The amazing thing was that this very foreign crowd, who we thought were being introduced to a new kind of music, (up until now, the top artist in Portugal has been Lou Reed!), were howling out the lyrics along with Sting and going berserk at the choruses. Now and then the lights would move from the stage onto the crowd and an incredible scene would be lit up thousands of people along the terraces, clinging to the sports' scoreboard and leaping wildly in the arena itself.
It was a long show with three encores, one of them livened up even more by a grotesque chorus line-up of bedraggled roadies in shorts, doing high-kicks across the stage and back, which nearly incapacitated the band and sound crew with laughter! But there was no time for hysterics, as the crowd wanted more, more, MORE! However, at that point the promoters stepped in and hustled Sting, Andy and Stewart into the waiting vehicle and sped them back to the dressing room. They were longing to come back for a fourth time, but the power was cut off - finito!

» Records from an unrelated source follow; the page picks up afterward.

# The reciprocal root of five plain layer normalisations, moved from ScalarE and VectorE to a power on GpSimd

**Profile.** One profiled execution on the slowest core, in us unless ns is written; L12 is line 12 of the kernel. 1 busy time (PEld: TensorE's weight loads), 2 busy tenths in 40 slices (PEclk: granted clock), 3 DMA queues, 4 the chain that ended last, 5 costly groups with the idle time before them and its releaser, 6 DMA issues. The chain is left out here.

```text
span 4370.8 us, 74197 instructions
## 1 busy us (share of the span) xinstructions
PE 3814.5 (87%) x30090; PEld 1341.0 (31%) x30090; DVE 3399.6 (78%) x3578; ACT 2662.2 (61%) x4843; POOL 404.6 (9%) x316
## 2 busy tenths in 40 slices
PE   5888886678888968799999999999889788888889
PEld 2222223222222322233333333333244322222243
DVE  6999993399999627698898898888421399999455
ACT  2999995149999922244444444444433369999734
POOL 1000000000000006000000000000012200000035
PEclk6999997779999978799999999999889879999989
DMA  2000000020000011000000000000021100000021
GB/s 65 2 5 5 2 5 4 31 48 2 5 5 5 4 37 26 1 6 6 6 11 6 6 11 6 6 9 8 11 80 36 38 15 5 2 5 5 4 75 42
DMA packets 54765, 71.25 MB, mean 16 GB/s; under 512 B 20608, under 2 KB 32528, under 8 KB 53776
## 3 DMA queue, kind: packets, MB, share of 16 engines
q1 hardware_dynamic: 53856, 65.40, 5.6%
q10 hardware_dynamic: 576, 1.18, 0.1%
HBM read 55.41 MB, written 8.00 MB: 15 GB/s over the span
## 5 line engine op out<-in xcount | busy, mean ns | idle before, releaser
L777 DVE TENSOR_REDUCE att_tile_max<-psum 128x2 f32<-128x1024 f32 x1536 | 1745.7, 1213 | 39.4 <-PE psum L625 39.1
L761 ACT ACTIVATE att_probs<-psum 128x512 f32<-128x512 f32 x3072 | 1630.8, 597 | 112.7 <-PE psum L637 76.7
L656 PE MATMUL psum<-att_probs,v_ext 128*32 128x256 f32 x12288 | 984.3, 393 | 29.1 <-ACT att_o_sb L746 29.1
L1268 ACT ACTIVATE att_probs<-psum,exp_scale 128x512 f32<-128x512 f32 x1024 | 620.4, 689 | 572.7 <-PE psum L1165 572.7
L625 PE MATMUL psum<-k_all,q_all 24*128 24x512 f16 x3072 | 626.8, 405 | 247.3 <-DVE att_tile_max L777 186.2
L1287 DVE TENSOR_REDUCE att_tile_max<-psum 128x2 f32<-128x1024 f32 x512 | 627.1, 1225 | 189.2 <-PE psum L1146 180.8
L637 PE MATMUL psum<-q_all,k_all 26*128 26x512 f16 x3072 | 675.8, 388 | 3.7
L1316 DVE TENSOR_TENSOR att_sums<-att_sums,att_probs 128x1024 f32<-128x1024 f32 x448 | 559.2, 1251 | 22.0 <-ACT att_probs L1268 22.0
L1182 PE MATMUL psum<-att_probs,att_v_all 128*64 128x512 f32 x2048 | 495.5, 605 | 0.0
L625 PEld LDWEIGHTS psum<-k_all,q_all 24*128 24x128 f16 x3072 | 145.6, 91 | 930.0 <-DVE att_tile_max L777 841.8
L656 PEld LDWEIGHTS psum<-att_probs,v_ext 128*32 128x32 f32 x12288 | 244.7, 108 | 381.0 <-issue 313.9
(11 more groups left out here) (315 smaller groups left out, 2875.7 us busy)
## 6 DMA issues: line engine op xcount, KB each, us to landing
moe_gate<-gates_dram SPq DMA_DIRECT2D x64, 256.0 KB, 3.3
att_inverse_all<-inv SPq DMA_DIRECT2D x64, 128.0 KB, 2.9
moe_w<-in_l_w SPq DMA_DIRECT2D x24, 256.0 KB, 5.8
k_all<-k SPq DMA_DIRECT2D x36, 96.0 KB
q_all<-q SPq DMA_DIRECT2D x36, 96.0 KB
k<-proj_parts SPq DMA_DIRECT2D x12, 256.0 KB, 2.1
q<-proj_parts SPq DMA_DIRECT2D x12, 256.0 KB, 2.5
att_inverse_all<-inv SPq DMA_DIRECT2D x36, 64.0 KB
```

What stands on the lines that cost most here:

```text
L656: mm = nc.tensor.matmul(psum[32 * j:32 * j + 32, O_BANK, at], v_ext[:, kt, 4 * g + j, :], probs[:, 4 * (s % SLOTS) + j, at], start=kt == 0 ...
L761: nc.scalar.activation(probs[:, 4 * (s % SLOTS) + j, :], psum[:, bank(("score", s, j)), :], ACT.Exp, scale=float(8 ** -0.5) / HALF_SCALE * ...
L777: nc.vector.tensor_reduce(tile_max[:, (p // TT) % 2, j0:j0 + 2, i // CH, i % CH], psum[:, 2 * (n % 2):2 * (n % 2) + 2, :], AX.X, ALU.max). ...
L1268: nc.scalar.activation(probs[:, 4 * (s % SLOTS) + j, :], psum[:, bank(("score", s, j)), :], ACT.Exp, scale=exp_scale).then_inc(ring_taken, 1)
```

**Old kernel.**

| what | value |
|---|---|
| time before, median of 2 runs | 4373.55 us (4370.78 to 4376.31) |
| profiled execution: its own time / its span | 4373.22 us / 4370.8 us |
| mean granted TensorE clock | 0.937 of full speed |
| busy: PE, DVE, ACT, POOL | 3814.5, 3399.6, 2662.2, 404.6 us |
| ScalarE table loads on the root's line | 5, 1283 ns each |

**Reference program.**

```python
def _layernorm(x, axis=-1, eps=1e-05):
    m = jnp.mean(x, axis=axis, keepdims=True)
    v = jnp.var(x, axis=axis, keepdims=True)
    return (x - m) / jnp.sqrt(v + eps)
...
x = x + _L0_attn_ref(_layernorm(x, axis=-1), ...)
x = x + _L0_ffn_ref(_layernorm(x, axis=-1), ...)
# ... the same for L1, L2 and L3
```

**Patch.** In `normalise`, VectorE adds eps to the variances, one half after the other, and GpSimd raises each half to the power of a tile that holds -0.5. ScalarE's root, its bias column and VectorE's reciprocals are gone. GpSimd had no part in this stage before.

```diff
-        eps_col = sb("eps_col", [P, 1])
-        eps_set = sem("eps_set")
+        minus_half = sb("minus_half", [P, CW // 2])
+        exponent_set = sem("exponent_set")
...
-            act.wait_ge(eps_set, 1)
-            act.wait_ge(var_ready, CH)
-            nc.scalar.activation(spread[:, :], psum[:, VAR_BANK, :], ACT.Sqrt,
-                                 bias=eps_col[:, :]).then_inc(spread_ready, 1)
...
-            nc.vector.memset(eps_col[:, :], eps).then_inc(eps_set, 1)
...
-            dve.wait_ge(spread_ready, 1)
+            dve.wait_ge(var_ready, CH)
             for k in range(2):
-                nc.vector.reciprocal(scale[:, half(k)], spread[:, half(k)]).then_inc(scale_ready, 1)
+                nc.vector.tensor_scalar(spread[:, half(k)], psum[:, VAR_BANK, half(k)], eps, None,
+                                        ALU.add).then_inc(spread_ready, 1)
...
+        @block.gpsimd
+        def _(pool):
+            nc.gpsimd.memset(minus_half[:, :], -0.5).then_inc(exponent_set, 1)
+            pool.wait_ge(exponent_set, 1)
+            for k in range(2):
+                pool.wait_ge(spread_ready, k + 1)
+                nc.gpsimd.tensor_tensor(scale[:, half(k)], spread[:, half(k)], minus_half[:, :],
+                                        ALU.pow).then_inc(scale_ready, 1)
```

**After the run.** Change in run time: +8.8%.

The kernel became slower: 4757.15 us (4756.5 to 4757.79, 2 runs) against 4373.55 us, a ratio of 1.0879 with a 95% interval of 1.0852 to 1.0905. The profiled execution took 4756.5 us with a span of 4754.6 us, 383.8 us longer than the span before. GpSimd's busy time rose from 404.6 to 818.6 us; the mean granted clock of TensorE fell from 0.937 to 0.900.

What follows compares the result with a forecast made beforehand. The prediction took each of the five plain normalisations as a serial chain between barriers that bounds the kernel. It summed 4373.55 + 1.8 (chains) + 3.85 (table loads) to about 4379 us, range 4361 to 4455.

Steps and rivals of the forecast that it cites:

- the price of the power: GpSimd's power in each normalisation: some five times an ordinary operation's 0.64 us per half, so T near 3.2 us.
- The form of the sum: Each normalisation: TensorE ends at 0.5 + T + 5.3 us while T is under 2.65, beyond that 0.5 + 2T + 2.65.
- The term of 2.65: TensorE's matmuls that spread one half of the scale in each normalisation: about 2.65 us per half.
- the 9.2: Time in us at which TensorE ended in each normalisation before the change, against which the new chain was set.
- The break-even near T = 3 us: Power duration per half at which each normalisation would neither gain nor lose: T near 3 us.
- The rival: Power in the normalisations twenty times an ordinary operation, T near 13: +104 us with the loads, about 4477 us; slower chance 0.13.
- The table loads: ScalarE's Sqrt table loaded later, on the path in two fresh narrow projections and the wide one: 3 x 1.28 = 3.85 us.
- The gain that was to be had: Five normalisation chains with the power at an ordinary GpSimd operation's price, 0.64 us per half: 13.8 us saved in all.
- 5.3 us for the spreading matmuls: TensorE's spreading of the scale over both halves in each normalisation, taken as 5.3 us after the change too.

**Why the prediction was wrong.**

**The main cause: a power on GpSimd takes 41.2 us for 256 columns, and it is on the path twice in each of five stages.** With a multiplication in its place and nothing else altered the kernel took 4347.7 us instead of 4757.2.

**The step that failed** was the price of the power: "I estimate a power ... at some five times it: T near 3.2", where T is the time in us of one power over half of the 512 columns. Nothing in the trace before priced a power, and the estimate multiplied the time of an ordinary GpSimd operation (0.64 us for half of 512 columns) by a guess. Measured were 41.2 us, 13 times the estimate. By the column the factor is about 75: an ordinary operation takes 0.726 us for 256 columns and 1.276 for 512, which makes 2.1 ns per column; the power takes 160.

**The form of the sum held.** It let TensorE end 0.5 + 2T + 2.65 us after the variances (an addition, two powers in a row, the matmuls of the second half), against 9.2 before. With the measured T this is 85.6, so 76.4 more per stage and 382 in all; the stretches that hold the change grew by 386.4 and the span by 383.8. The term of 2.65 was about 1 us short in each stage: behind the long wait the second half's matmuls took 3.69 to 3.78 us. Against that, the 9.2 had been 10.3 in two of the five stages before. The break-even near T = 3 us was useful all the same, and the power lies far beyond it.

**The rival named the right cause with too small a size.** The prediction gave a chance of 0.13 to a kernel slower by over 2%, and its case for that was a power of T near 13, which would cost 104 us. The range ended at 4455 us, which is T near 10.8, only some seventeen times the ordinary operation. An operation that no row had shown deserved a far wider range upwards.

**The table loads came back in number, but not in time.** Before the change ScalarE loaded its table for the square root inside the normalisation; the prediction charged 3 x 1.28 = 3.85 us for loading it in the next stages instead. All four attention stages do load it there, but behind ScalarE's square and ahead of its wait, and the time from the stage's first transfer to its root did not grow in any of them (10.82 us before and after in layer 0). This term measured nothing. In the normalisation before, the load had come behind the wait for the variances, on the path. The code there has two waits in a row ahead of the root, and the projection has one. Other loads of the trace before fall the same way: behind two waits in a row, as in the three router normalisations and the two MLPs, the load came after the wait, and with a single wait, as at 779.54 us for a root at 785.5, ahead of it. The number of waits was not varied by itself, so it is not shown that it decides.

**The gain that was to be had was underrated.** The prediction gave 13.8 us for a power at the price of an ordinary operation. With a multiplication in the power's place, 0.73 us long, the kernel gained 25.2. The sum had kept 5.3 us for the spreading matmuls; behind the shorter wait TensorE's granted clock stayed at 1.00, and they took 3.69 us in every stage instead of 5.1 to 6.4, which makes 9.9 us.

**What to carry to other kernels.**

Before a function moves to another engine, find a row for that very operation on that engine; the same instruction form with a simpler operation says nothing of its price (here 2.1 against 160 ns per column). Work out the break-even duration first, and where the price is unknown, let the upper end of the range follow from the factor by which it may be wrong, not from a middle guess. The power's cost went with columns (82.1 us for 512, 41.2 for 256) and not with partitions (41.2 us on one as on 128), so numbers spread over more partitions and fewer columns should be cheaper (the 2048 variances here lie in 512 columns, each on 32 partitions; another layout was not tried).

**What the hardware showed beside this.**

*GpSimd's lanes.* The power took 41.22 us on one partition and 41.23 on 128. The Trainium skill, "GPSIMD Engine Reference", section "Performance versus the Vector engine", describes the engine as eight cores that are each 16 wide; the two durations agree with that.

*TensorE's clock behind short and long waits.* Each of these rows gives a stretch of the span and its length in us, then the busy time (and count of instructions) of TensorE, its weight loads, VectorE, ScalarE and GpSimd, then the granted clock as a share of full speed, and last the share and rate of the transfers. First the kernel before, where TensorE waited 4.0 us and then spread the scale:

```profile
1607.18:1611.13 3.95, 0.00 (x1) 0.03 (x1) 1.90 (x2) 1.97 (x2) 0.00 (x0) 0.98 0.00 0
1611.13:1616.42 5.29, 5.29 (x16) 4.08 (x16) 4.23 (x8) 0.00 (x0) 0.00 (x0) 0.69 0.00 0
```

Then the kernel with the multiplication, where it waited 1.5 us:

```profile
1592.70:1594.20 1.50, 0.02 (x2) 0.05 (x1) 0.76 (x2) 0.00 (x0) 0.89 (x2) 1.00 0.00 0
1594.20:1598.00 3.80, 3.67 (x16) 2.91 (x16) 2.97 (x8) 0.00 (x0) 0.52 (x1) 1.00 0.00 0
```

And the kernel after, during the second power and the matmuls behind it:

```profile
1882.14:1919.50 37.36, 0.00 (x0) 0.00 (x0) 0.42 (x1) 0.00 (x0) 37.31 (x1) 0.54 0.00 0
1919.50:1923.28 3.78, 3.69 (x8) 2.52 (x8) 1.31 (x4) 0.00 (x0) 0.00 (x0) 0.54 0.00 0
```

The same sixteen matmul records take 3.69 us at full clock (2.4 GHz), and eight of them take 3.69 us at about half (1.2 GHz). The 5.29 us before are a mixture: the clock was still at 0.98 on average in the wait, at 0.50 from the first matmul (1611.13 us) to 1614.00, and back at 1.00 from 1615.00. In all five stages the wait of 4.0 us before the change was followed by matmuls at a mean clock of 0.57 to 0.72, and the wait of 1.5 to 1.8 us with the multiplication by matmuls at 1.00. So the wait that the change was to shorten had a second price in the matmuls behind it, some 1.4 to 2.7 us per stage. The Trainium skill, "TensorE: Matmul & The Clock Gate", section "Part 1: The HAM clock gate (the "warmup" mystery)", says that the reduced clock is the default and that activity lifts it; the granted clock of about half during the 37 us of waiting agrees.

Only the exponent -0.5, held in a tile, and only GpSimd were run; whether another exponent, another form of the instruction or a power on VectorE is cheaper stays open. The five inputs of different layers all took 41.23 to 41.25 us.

We were all transported back to our hotel - with the splendid trio chatting away as though they had been sitting in the dressing room for the past few hours and not working hard up front thrilling 17,000 people. A few of the departing crowd spotted Sting through the window of the coach and couldn't really believe who it was, but waved wildly and hoped that they had just seen The Police. For them, the show was now a memory but already the promoters are negotiating to get The Police back for a longer stay. Not too long, though - WE want them over here!